Problem description
Tell me how many lines in the entries below contain the word "tenths"; reply with the number and nothing else.
::: Data supplied :::
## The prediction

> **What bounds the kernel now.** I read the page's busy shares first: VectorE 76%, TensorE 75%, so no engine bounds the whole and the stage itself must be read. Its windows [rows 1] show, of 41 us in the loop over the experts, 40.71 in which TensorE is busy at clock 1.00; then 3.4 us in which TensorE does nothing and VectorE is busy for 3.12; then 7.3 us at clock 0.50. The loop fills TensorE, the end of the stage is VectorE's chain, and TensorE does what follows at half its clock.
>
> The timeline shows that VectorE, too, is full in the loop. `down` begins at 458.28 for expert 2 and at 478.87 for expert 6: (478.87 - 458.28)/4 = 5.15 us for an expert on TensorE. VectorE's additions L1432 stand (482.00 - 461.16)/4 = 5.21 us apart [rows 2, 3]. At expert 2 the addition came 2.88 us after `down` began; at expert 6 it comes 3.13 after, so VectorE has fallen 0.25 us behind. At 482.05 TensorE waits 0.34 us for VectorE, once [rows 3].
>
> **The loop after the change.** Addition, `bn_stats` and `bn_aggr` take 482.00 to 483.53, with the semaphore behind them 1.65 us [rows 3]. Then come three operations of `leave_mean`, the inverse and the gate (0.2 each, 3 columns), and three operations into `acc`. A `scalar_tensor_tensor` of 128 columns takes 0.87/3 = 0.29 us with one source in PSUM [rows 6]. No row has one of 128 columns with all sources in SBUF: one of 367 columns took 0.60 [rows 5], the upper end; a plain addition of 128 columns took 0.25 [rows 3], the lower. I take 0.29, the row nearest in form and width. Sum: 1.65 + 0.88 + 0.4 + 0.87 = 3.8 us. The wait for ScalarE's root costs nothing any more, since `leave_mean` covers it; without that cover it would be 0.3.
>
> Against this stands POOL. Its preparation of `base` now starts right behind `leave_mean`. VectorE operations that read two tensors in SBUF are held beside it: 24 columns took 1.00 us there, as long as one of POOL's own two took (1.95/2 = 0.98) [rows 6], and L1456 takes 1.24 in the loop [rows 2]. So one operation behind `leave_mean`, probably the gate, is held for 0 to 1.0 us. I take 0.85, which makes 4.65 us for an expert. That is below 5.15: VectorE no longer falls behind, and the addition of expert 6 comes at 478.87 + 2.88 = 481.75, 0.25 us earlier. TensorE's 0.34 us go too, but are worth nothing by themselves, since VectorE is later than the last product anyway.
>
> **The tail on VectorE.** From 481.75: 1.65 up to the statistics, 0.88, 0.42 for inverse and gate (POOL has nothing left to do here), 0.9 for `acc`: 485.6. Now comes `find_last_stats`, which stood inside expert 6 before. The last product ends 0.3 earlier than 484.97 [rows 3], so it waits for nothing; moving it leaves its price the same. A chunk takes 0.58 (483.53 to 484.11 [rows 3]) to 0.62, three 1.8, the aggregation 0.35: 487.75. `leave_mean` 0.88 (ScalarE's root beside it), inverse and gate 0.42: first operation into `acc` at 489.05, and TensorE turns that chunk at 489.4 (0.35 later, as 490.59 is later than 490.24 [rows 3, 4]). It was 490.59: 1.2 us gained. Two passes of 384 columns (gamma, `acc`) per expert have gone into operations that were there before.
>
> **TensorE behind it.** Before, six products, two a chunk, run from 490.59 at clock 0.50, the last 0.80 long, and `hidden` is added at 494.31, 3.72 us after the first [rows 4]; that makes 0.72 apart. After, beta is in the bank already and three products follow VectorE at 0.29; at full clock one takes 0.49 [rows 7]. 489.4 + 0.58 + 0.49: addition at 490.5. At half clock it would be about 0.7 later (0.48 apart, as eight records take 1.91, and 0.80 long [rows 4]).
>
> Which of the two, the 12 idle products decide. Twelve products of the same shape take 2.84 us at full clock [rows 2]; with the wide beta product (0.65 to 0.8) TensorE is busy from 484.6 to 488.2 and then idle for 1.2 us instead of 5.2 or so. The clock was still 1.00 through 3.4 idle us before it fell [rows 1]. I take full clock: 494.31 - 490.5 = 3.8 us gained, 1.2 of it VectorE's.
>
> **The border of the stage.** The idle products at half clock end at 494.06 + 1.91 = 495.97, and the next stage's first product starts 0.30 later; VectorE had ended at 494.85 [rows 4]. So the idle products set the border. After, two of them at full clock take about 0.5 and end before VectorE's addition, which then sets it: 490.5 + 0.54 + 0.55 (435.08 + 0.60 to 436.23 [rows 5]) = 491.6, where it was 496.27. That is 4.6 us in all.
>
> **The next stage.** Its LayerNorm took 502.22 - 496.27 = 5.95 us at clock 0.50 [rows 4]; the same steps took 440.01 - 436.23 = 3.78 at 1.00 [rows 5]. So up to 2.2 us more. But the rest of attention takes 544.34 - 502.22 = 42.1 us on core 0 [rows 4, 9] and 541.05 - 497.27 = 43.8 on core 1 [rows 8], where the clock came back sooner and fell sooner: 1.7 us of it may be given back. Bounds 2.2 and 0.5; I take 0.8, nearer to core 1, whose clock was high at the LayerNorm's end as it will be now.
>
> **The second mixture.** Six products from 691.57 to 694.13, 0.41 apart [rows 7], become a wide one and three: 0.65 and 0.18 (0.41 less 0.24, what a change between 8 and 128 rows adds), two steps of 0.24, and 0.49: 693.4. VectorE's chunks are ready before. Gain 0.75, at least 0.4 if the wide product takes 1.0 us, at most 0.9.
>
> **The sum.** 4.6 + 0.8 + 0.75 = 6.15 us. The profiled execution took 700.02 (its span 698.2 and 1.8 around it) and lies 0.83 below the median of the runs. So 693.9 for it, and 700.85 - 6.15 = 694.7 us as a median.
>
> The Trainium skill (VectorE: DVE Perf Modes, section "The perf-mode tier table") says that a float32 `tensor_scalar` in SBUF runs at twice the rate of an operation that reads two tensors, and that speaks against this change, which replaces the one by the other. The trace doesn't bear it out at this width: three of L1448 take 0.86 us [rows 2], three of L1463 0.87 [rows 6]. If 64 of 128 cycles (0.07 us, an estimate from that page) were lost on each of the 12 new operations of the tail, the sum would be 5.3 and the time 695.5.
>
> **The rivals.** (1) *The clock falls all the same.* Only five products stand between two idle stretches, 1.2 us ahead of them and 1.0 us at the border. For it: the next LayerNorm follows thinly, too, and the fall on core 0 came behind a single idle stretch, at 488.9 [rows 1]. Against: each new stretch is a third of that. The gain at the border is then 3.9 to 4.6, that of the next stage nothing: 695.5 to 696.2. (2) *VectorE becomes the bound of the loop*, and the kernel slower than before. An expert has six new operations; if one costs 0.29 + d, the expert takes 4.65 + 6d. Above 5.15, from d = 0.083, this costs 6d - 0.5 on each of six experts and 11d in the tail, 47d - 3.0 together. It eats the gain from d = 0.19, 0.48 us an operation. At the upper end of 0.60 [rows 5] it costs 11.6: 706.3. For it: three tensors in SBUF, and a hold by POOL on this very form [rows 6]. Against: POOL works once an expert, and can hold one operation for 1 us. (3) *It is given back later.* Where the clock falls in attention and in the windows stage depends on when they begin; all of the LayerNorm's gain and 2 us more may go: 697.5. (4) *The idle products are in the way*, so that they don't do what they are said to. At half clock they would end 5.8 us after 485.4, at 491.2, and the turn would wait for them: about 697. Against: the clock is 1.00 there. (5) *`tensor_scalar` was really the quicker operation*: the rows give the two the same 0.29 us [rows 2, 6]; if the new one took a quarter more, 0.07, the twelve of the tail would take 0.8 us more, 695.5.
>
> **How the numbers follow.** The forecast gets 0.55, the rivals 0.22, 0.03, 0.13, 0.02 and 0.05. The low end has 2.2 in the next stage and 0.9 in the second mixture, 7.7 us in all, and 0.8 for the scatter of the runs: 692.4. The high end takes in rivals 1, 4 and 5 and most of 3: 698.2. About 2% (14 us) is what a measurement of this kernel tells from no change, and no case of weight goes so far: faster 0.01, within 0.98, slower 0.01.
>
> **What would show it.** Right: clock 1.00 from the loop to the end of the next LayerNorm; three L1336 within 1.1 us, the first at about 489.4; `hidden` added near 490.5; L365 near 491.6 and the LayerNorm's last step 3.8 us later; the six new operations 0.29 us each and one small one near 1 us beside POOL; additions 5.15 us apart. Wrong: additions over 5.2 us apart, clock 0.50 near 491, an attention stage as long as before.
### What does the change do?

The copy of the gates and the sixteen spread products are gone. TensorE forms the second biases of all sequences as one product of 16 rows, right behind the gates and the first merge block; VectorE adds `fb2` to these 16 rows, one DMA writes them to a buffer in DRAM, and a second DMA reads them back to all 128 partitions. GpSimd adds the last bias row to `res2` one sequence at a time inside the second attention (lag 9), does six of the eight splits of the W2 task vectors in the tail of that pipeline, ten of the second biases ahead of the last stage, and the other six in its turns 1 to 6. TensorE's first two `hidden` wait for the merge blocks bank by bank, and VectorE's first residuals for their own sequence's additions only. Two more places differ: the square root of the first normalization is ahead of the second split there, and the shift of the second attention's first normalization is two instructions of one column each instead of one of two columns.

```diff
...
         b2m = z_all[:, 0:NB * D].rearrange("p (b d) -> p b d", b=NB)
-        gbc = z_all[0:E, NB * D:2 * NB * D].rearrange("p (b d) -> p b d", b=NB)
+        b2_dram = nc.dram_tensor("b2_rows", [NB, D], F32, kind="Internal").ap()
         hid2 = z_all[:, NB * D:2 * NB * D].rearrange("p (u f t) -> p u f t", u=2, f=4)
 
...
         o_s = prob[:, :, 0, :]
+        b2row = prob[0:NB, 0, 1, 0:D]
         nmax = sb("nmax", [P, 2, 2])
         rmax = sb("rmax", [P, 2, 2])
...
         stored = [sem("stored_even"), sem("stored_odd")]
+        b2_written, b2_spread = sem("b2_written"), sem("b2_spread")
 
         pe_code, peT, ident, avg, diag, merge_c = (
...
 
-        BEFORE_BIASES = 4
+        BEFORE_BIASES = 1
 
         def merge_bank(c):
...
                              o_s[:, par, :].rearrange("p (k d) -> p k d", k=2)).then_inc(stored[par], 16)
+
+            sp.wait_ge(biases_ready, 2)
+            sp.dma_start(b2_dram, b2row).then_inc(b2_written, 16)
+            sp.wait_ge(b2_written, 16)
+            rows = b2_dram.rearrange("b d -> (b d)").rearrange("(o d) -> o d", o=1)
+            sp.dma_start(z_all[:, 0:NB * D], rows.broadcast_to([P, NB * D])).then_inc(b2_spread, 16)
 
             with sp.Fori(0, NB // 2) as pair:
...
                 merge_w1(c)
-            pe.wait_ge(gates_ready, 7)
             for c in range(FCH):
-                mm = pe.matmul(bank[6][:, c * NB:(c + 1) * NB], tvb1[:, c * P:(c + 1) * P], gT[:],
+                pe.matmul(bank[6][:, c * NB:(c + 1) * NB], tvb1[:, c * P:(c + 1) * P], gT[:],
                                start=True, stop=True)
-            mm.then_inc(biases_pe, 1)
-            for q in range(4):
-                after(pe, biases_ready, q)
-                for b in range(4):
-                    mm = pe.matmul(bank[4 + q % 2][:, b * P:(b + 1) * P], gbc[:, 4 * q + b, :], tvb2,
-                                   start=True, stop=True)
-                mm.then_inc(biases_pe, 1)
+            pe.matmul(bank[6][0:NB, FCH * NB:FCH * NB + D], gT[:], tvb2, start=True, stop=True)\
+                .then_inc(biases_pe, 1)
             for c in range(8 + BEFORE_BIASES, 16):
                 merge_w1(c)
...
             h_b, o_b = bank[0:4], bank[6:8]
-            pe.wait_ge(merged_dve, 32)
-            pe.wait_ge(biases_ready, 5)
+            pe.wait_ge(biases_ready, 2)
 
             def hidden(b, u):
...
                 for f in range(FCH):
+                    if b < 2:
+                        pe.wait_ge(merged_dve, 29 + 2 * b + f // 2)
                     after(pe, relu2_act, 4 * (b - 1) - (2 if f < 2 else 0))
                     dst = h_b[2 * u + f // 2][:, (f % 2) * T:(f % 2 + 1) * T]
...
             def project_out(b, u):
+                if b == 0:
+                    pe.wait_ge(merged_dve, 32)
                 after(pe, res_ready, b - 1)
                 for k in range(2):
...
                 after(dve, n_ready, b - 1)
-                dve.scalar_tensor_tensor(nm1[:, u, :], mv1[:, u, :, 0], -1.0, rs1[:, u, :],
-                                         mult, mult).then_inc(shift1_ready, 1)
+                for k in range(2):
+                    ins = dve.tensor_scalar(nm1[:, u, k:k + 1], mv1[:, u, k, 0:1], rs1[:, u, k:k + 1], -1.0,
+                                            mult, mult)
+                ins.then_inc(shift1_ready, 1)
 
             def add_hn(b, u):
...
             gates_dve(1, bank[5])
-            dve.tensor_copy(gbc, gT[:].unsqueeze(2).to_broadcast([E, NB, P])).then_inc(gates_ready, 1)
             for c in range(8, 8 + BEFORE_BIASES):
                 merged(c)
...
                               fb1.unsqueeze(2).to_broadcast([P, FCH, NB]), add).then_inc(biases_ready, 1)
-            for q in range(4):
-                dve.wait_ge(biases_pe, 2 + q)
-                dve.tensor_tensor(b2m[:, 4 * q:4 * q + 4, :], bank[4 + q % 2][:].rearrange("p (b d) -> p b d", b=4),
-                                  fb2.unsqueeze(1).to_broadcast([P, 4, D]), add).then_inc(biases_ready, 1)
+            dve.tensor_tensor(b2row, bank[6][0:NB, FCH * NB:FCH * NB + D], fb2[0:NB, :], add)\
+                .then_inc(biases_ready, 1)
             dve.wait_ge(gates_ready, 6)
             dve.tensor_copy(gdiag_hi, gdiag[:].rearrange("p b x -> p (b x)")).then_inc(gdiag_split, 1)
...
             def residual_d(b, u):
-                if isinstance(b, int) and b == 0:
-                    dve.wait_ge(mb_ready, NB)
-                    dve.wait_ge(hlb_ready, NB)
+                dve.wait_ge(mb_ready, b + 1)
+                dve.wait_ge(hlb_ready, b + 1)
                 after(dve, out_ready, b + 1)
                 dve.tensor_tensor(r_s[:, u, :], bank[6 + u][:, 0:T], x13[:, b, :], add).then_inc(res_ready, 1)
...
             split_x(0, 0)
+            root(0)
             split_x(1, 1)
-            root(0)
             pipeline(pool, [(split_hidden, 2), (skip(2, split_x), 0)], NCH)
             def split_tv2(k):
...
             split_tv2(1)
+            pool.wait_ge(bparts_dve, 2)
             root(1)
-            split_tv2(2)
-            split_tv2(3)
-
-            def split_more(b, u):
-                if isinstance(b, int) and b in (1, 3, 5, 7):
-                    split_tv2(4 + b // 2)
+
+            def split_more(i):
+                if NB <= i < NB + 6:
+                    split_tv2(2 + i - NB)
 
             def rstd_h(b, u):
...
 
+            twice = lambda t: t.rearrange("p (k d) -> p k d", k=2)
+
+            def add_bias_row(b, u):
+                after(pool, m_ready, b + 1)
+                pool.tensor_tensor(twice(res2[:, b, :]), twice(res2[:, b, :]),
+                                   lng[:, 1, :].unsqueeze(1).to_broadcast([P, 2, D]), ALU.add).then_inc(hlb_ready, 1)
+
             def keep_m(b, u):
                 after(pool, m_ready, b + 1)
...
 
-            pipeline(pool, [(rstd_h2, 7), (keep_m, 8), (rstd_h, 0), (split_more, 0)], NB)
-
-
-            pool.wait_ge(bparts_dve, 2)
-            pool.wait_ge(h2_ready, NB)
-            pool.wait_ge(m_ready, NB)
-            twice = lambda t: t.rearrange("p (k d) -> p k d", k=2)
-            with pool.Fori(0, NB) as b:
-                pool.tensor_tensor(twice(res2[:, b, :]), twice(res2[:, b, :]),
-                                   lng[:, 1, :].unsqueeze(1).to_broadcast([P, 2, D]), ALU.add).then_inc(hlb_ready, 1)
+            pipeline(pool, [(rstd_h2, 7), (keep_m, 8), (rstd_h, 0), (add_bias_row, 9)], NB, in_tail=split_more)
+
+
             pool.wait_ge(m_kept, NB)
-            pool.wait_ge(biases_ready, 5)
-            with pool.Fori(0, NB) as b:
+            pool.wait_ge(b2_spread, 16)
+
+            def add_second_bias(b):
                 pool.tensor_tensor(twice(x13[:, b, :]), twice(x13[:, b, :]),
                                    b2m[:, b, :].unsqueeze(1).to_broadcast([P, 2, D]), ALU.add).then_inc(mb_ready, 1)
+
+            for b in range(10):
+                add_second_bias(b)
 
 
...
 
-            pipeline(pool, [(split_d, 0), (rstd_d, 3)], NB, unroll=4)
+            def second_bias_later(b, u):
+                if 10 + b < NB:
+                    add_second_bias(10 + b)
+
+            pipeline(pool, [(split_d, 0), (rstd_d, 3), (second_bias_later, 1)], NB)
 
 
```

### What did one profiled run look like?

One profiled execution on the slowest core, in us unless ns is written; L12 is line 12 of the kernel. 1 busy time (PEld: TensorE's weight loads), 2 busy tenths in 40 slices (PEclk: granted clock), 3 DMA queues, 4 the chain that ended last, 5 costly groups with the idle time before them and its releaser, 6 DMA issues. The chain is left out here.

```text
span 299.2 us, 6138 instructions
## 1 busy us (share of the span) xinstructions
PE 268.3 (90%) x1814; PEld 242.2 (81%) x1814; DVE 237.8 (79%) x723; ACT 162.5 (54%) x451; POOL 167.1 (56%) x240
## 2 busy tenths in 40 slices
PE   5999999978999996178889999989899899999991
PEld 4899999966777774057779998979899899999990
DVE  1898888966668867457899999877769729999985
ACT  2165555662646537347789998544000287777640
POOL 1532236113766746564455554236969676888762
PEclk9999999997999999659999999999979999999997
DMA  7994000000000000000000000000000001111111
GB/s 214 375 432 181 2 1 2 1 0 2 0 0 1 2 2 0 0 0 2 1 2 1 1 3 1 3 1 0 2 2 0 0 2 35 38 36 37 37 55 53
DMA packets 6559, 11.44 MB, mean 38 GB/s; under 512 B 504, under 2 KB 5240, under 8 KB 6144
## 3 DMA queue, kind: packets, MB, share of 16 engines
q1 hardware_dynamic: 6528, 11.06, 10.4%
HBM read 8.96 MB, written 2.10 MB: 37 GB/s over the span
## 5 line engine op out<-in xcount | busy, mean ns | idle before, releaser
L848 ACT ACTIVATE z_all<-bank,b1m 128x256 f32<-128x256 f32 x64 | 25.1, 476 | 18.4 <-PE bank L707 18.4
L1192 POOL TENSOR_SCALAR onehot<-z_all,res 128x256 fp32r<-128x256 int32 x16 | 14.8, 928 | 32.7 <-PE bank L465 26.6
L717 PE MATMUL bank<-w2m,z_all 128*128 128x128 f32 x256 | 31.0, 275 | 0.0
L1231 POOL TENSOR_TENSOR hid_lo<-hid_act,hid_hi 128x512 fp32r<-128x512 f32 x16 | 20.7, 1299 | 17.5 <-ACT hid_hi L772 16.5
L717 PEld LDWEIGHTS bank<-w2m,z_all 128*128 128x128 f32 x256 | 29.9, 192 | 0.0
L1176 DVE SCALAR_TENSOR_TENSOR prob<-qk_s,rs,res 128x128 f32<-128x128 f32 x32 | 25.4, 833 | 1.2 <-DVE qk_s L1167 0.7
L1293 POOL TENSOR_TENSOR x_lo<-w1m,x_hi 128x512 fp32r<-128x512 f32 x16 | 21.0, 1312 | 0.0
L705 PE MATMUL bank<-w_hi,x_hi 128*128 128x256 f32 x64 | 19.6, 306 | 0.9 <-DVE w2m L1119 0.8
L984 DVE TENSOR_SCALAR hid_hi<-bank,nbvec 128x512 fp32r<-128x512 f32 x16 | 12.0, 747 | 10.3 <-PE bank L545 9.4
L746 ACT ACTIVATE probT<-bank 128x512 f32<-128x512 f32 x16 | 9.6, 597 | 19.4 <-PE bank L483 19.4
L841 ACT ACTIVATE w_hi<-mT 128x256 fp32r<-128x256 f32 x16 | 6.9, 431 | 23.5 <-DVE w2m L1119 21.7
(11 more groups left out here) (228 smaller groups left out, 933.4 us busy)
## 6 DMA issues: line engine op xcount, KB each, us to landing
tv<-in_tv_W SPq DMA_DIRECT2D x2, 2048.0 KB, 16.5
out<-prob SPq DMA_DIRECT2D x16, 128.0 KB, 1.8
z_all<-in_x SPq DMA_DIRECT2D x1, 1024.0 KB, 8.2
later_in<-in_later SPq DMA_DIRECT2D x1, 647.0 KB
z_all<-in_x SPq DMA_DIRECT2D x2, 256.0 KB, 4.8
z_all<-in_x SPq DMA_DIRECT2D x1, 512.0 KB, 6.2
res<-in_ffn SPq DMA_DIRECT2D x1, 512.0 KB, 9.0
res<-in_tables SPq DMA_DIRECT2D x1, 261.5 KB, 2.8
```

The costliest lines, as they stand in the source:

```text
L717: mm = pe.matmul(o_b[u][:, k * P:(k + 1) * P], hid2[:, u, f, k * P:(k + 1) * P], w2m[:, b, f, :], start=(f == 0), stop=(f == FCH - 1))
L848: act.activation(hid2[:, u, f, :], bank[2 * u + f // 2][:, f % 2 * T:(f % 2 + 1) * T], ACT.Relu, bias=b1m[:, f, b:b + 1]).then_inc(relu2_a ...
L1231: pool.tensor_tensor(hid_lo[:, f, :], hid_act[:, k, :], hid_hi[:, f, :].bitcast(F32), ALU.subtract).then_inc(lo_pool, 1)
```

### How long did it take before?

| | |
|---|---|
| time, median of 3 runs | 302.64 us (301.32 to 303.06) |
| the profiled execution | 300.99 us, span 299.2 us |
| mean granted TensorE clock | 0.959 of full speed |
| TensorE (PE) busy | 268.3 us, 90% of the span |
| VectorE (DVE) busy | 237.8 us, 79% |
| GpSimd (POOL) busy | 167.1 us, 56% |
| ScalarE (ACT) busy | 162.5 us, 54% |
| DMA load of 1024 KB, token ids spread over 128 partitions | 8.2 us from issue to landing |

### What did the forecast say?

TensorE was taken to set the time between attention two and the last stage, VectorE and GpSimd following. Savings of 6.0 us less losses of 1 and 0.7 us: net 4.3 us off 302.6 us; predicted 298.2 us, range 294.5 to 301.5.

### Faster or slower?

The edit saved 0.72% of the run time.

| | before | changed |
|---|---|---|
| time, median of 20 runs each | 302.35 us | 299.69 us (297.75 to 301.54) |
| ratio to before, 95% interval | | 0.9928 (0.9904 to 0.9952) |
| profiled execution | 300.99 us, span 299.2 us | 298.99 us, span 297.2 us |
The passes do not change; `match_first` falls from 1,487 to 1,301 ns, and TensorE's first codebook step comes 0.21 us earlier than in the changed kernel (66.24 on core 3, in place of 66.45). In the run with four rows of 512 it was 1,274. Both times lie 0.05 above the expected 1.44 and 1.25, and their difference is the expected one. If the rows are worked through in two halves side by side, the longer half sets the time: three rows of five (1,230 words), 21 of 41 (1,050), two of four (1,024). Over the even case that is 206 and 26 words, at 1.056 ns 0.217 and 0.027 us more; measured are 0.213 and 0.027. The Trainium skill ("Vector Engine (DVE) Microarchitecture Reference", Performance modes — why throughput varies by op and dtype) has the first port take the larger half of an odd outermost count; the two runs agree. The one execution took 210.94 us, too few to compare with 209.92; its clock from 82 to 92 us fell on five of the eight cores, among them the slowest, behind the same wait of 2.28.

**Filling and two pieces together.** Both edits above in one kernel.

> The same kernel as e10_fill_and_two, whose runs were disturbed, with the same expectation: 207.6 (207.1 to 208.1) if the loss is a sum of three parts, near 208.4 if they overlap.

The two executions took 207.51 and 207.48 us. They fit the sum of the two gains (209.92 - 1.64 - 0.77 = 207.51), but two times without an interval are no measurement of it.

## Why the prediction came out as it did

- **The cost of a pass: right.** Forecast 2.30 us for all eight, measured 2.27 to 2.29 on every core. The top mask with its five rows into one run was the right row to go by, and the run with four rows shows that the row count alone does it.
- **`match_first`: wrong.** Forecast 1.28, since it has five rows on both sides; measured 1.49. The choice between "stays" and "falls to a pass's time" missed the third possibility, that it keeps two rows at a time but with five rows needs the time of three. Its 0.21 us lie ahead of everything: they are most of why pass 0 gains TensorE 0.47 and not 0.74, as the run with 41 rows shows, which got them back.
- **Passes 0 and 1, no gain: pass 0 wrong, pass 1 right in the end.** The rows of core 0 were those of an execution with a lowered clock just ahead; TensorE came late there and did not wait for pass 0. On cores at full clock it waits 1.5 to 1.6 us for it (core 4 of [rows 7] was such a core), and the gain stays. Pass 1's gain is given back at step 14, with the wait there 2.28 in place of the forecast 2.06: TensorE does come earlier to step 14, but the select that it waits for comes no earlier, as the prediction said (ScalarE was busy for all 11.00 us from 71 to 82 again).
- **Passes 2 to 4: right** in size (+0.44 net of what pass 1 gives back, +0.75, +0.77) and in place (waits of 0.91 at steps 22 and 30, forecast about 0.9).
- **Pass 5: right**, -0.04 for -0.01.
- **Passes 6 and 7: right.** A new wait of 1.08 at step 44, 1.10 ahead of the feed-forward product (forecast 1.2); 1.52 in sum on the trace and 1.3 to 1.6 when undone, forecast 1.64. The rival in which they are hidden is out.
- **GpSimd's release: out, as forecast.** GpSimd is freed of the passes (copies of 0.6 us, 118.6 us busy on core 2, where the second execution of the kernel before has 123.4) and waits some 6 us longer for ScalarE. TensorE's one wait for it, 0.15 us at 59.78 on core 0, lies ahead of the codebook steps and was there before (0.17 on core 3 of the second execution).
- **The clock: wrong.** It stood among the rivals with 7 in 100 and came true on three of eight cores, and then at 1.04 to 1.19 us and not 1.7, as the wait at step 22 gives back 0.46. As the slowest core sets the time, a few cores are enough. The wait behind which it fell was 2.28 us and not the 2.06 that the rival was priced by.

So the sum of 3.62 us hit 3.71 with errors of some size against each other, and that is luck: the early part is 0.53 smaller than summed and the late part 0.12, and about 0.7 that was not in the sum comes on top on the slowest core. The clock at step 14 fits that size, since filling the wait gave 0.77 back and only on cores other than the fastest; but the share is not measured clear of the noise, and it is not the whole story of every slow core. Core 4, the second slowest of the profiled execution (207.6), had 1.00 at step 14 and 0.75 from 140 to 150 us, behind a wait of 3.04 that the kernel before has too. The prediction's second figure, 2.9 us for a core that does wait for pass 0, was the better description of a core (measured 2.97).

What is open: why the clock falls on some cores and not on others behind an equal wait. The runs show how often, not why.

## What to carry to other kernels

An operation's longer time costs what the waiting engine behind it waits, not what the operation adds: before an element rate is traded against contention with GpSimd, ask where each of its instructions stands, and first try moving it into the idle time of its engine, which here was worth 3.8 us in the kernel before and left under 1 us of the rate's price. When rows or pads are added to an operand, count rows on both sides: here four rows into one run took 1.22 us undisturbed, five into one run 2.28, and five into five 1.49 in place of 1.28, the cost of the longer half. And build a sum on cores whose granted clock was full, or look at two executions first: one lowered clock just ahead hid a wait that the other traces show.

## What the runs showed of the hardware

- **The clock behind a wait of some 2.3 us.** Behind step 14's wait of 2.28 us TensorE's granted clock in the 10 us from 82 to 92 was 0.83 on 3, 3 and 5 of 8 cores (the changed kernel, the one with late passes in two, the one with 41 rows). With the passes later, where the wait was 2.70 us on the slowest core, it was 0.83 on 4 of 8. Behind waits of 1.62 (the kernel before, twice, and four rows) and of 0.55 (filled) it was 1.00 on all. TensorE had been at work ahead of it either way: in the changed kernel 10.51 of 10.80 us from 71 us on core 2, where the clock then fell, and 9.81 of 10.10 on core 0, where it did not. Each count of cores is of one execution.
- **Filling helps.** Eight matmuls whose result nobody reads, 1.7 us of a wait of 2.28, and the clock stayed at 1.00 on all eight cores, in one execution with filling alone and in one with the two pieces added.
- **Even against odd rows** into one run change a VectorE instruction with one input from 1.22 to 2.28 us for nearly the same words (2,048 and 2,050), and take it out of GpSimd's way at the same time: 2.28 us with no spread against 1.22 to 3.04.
:::
Task solution
2